* **EXERCISE MATERIALS**
┌──

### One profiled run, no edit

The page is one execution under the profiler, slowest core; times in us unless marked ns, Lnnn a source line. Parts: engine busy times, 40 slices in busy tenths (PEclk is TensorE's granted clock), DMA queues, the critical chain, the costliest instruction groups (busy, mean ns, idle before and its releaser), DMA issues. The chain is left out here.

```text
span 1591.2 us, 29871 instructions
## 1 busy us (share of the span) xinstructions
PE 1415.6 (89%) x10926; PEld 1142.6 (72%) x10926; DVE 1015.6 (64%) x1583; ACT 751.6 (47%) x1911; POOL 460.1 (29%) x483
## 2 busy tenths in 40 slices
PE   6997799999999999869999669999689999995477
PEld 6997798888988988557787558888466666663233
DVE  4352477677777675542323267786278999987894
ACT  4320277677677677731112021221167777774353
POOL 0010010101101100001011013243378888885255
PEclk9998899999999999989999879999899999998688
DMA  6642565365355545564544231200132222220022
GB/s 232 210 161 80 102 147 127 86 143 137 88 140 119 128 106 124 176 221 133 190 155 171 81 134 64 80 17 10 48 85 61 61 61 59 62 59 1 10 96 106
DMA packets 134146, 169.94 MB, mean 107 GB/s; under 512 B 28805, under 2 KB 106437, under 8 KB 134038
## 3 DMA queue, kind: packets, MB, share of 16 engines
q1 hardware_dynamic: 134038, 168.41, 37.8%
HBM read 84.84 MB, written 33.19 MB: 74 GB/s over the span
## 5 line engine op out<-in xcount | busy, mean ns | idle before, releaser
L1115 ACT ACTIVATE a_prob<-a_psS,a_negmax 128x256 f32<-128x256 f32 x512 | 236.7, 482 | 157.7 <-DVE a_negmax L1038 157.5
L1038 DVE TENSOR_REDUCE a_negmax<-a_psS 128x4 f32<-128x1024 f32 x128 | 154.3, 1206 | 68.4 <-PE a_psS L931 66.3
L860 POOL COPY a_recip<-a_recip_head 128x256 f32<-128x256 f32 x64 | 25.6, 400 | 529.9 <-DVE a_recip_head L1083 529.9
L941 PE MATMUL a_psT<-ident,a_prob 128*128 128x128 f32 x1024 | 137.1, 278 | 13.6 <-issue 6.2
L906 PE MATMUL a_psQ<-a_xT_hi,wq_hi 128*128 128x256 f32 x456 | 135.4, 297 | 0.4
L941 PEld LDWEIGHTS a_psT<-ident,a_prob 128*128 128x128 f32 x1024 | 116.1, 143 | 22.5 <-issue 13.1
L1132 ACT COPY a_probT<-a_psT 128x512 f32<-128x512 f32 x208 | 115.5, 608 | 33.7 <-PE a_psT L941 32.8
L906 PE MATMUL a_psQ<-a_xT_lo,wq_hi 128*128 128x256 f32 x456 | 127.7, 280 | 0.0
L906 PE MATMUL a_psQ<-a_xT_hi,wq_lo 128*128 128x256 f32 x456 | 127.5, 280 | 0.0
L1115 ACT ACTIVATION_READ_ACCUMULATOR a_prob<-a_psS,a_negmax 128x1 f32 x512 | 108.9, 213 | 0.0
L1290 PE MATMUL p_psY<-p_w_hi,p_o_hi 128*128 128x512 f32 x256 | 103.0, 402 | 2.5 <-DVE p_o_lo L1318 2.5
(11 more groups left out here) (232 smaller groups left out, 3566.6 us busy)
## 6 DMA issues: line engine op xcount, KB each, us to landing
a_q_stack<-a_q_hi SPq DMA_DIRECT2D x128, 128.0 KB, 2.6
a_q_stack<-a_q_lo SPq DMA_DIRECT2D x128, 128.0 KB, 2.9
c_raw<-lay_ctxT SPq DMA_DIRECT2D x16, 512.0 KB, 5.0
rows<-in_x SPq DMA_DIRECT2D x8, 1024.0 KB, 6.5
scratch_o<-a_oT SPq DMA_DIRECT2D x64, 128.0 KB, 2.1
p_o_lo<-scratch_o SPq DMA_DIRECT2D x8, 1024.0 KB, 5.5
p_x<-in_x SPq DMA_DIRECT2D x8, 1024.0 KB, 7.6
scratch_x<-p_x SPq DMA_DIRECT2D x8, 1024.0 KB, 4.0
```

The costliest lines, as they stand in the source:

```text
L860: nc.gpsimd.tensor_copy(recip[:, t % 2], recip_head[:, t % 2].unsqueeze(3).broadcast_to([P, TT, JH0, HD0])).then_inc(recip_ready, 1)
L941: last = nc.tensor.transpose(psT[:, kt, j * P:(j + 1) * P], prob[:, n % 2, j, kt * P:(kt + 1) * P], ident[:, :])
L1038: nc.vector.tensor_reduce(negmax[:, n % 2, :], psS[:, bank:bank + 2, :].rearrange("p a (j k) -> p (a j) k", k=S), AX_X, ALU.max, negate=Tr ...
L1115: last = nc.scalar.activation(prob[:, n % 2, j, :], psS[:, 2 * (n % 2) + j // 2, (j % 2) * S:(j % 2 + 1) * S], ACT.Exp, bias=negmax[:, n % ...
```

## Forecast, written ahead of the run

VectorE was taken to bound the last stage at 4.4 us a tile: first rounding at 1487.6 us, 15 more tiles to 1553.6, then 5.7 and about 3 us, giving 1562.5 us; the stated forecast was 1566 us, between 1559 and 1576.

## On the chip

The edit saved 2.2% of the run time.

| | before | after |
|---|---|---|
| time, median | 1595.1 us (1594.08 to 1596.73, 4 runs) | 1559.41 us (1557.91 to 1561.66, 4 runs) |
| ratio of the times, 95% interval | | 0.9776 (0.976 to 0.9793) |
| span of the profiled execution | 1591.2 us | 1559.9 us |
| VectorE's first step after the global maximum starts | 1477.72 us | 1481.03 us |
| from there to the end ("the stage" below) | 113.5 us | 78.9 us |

└──

* **ABOUT THIS EXERCISE**
All lines that include the word "POOL" must be copied from the material above.

* **WRITTEN ANSWER**
PE 1415.6 (89%) x10926; PEld 1142.6 (72%) x10926; DVE 1015.6 (64%) x1583; ACT 751.6 (47%) x1911; POOL 460.1 (29%) x483
POOL 0010010101101100001011013243378888885255
L860 POOL COPY a_recip<-a_recip_head 128x256 f32<-128x256 f32 x64 | 25.6, 400 | 529.9 <-DVE a_recip_head L1083 529.9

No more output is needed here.